Ele acrescentou que futuramente o país ainda precisará trabalhar em uma reforma tributária mais profunda, que contribua para reduzir desigualdades e contenciosos.
As outras duas reformas mais cruciais para o Brasil seriam a abertura econômica e a reforma do Estado, que incluiria a questão administrativa, mas também a dimensão dos gastos públicos, disse.
“Essas três reformas exigem uma mudança cultural no país”, afirmou o economista, ex-presidente do Banco Central e do BNDES.
Persio Arida defende eliminar subsídios
Arida defendeu durante o evento a importância de eliminar os subsídios do crédito no Brasil. A medida contribuiria para o crescimento da economia brasileira bem como dos empréstimos, segundo ele.

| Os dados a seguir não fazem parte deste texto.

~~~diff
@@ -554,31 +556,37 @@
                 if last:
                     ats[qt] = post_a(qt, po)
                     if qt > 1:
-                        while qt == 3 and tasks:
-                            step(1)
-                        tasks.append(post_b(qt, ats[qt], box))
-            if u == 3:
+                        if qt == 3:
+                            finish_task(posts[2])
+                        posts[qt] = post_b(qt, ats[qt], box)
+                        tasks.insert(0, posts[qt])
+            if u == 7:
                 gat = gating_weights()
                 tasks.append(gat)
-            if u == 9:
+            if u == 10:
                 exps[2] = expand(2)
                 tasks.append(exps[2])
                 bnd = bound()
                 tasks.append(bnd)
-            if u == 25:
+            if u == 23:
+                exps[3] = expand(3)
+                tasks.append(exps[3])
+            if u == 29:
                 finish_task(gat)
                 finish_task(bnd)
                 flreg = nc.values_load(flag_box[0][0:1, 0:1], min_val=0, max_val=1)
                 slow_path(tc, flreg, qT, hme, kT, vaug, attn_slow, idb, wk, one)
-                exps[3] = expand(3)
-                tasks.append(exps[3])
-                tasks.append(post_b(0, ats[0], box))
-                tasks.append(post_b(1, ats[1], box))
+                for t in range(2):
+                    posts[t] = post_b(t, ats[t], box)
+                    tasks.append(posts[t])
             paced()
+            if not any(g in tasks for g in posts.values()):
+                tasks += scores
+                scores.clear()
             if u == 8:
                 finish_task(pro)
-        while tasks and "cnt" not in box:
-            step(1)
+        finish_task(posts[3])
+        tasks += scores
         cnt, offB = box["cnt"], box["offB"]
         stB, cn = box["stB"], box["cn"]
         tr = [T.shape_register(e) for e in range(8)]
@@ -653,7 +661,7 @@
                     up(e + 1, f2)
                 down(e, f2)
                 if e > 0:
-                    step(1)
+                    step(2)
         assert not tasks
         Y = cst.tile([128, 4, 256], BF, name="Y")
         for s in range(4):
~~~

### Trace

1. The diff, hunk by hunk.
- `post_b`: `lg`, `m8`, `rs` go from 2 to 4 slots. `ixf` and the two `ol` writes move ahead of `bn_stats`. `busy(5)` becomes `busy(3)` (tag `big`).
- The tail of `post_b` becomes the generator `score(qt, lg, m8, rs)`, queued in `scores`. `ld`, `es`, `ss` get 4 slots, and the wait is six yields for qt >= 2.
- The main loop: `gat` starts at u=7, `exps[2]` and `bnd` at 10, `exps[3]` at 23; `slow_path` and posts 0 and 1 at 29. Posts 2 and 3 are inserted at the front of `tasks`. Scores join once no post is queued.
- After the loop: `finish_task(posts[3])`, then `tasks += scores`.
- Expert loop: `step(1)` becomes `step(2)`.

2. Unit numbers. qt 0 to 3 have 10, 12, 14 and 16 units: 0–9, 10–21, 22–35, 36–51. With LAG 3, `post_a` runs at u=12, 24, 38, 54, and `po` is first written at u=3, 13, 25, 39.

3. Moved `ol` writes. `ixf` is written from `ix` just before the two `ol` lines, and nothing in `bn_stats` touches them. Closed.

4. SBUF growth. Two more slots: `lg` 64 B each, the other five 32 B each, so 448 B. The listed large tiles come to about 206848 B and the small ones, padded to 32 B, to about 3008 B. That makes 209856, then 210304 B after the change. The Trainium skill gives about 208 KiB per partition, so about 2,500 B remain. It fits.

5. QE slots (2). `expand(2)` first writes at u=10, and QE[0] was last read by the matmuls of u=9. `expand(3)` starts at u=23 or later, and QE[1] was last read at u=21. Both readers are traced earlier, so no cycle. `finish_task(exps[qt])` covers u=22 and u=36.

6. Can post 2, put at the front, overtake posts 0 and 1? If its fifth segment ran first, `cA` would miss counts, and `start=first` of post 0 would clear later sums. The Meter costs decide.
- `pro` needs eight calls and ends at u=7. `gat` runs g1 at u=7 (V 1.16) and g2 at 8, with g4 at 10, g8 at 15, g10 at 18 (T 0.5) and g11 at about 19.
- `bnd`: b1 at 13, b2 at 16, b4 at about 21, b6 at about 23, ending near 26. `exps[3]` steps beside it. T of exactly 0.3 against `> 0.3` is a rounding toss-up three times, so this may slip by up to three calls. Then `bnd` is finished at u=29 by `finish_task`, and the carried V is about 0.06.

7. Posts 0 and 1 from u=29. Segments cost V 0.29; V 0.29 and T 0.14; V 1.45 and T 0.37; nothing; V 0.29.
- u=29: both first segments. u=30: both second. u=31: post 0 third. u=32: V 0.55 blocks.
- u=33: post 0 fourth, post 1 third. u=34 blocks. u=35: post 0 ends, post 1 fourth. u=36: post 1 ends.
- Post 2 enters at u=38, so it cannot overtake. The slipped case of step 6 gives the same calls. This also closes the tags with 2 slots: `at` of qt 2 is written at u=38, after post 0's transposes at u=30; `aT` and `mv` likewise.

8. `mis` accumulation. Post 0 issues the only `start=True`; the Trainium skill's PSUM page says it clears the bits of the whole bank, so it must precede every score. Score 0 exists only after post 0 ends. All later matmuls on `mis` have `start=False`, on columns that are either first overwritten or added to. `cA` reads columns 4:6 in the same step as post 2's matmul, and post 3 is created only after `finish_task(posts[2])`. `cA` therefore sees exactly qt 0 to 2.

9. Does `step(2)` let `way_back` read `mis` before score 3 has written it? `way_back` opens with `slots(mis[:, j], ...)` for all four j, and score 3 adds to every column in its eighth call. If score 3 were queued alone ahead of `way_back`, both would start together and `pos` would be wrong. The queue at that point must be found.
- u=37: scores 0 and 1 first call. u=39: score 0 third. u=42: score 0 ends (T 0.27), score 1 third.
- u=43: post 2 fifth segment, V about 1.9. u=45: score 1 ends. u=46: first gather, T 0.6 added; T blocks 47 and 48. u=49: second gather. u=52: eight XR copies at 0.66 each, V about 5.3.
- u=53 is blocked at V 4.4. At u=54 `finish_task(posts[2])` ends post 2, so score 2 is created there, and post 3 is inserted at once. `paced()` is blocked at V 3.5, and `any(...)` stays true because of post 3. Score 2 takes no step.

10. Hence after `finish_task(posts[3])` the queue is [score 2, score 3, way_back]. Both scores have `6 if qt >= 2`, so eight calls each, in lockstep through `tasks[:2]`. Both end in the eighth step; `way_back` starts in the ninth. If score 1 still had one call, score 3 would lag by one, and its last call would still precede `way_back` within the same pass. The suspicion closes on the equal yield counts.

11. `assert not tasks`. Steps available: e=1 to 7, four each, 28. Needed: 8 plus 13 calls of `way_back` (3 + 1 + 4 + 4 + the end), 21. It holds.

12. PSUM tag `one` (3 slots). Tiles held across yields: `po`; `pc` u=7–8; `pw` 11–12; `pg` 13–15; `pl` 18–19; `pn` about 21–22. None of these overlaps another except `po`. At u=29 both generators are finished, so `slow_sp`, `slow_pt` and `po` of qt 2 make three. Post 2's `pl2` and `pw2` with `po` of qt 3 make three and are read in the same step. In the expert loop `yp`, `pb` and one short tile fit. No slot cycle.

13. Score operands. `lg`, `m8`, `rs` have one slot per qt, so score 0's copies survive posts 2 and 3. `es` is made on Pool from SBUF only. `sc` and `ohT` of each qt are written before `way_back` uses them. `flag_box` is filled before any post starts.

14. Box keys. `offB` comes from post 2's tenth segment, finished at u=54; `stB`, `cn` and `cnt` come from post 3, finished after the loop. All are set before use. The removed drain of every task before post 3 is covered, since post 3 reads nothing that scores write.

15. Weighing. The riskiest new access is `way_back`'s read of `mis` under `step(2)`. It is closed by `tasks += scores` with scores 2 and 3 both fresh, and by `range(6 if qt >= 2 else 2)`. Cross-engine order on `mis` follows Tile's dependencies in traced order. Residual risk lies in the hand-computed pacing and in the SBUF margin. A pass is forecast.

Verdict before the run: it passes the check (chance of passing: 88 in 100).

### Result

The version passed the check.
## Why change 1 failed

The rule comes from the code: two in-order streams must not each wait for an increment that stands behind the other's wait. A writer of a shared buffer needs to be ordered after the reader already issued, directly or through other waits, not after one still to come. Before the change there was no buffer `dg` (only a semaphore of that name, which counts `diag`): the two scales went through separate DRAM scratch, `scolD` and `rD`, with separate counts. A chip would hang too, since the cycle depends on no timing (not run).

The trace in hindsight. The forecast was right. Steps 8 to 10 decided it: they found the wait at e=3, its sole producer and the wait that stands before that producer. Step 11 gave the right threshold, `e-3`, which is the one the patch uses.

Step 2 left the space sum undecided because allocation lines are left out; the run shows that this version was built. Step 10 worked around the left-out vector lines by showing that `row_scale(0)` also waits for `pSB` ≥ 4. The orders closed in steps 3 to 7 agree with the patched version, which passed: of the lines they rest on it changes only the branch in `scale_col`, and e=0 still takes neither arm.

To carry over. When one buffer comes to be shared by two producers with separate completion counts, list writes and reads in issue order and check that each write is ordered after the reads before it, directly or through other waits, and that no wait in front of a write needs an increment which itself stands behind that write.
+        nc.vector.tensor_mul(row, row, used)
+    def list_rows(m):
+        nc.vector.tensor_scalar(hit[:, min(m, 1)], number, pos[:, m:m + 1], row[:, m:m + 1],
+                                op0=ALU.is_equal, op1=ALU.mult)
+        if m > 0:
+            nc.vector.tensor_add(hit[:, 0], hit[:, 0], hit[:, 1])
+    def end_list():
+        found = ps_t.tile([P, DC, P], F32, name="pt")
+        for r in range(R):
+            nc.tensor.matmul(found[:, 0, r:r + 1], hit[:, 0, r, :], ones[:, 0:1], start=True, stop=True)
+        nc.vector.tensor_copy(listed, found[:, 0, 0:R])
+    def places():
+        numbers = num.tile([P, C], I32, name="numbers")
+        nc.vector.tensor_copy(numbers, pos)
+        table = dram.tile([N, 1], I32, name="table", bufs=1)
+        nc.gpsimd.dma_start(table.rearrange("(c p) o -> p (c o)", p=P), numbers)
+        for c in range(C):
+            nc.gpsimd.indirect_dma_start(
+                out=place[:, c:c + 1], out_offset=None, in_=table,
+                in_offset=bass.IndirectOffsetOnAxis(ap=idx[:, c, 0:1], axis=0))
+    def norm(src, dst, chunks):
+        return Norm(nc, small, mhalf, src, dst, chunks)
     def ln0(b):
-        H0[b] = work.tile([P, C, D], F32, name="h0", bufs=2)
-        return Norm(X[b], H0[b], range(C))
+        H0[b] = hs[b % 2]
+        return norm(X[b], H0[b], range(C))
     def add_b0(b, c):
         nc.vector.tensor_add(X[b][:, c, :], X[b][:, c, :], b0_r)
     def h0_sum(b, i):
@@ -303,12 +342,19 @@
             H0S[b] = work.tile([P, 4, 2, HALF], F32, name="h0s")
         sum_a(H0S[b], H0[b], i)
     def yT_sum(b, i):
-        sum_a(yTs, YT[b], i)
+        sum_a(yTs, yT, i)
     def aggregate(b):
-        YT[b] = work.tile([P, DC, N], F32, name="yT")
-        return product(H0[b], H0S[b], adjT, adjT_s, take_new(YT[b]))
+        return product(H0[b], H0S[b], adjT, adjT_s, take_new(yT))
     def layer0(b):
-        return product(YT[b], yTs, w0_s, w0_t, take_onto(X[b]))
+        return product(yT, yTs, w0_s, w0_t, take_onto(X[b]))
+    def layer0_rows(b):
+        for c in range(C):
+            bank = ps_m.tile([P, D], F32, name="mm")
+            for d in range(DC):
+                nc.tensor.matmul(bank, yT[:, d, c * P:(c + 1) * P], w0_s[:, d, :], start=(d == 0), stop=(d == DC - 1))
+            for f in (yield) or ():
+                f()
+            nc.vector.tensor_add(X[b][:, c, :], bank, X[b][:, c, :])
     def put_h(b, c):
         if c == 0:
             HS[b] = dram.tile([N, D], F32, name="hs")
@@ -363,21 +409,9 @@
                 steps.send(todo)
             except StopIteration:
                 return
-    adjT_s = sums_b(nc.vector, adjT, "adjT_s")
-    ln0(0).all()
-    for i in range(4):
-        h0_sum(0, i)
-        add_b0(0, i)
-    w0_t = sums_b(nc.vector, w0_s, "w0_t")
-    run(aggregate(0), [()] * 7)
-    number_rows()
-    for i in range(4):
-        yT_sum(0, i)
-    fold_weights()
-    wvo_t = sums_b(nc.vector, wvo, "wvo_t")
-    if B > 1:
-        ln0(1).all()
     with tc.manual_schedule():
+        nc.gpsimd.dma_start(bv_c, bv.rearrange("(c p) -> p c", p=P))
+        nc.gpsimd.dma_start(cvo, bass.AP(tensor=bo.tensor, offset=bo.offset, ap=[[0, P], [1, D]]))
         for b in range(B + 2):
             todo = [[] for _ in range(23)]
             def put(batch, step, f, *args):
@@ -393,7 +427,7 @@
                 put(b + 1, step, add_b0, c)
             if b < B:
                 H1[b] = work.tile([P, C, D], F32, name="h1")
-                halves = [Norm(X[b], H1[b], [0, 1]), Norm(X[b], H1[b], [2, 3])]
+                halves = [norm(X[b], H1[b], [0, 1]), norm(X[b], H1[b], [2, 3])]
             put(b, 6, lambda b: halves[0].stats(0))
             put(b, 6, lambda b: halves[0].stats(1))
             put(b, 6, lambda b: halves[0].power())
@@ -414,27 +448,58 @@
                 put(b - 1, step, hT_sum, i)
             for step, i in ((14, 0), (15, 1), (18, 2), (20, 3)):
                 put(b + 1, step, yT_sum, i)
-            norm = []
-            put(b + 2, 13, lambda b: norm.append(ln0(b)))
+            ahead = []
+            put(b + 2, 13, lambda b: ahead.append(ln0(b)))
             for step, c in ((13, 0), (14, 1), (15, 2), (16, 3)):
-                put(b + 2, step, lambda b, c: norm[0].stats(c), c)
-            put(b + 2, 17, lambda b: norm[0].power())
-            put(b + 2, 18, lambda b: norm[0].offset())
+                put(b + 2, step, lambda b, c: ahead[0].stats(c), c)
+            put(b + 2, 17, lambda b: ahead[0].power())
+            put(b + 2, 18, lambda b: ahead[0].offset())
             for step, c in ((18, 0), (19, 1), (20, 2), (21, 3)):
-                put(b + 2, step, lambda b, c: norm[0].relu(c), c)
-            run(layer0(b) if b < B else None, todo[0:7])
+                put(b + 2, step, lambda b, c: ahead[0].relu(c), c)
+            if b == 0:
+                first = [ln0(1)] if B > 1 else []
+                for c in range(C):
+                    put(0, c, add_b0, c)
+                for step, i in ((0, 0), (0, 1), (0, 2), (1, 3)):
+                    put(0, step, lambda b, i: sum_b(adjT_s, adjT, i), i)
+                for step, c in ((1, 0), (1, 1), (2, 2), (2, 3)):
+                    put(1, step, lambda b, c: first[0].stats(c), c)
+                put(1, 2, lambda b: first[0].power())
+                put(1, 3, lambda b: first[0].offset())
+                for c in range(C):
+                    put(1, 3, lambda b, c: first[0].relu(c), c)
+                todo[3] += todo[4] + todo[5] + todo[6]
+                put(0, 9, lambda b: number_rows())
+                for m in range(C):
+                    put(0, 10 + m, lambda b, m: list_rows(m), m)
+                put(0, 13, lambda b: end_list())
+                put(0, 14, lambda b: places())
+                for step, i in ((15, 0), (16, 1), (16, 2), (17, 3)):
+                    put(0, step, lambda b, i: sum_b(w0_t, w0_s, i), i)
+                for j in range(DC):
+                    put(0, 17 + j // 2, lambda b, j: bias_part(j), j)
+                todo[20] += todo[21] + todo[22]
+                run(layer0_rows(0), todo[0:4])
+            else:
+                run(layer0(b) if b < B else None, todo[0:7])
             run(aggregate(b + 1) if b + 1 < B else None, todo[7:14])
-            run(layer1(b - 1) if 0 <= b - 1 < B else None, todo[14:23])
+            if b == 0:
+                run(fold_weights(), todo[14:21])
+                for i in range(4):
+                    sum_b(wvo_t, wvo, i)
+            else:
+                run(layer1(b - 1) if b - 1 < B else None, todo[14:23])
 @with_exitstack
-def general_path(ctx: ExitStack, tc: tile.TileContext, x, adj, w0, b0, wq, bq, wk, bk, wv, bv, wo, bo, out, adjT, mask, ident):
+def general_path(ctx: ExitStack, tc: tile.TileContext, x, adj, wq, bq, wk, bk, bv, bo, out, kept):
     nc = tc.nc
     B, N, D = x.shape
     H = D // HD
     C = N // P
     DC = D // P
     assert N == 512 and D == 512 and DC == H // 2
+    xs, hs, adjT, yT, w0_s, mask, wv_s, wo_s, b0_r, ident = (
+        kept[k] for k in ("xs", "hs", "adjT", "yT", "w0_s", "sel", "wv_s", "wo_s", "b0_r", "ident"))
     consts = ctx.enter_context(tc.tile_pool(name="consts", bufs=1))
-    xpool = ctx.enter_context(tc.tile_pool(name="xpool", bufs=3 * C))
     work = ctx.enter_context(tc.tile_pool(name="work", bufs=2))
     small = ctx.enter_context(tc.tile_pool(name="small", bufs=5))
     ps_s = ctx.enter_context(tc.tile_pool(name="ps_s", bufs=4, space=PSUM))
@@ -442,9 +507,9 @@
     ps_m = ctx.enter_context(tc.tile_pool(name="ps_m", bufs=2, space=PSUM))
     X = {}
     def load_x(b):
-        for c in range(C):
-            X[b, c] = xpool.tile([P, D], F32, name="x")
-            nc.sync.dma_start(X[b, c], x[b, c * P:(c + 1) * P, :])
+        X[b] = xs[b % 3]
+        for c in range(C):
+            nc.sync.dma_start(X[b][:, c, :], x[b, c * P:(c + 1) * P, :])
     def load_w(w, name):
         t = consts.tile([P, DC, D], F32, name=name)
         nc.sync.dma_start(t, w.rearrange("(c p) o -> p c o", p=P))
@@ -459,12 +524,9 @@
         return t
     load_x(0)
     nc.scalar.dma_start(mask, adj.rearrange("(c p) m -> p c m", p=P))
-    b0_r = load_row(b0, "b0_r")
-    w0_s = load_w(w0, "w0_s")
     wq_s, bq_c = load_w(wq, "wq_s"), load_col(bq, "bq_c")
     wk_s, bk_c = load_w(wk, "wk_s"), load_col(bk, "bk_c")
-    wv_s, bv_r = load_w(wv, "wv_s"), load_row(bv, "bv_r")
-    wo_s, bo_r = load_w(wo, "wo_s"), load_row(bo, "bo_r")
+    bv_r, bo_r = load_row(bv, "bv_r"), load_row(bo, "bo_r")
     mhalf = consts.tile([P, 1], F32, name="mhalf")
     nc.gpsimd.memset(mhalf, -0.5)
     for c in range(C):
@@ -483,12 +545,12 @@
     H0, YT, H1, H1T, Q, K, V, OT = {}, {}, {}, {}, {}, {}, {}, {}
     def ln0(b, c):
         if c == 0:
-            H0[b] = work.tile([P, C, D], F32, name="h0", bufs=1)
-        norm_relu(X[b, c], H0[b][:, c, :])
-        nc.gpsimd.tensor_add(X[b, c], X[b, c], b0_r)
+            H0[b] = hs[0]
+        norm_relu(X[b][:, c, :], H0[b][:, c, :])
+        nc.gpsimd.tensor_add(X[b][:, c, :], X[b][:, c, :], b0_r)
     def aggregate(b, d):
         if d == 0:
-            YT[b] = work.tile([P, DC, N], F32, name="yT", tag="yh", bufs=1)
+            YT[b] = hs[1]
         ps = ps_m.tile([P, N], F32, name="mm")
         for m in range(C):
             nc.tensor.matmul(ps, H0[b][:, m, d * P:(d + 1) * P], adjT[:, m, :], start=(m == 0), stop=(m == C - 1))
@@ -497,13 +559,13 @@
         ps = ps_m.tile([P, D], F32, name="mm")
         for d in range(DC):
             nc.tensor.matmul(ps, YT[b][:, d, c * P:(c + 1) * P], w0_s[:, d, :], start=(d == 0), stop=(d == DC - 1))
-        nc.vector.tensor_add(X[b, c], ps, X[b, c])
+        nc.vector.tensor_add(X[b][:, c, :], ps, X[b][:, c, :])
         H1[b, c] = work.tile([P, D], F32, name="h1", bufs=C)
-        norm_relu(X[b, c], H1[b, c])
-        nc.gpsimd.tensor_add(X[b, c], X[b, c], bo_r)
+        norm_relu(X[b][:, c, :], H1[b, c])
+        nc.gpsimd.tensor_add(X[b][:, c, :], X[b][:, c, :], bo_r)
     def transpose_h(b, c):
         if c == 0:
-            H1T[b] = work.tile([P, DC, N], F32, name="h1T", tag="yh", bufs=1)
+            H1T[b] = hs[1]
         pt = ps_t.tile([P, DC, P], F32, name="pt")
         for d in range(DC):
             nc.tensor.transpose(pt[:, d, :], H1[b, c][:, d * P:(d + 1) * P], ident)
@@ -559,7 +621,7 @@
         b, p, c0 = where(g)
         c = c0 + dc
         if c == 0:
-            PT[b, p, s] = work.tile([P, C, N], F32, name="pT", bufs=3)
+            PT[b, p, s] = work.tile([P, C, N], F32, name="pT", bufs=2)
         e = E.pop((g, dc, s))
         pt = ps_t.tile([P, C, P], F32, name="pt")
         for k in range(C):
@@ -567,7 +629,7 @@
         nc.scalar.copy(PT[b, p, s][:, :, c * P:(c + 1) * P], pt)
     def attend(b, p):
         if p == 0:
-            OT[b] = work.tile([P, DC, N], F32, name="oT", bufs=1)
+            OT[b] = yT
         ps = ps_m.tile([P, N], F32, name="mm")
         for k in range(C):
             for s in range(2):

“Os subsídios creditícios têm de ser eliminados. Seria um enorme avanço. Temos de avançar em eliminar a redução do subsídio”, disse.
Arida mencionou ainda a importância de medidas que contribuam para o fortalecimento das garantias atreladas aos empréstimos e ainda do desenvolvimento do mercado de capitais.
Também presente no evento, o presidente do Banco Central (BC), Roberto Campos Neto, disse que o crédito tem de ser olhado não só do lado da quantidade, mas da qualidade.
Ele observou que o Brasil atravessou a pandemia com crescimento de 20% nos empréstimos. “Adotamos várias medidas para que empresas grandes fossem direto para o mercado de capitais para abrir mais espaço no balanço dos bancos para atender pequenas e médias empresas”, lembrou.
Campos Neto destacou ainda que os balanços dos bancos são “engessados”, com exigências de direcionamento dos recursos captados. Segundo ele, esse é um tema que tem de ser direcionado, pois funciona como a “meia entrada”, que por fim, pode crescer e elevar o custo geral.
As falas de Campos Neto foram feitas após apresentação do presidente da Federação Brasileira de Bancos (Febraban), Isaac Sidney, que disse que o mercado de crédito no Brasil tem potencial de crescimento.
Ele atentou ainda quanto à importância de avanço de medidas que reforcem as garantias atreladas ao financiamentos em andamento no Congresso brasileiro.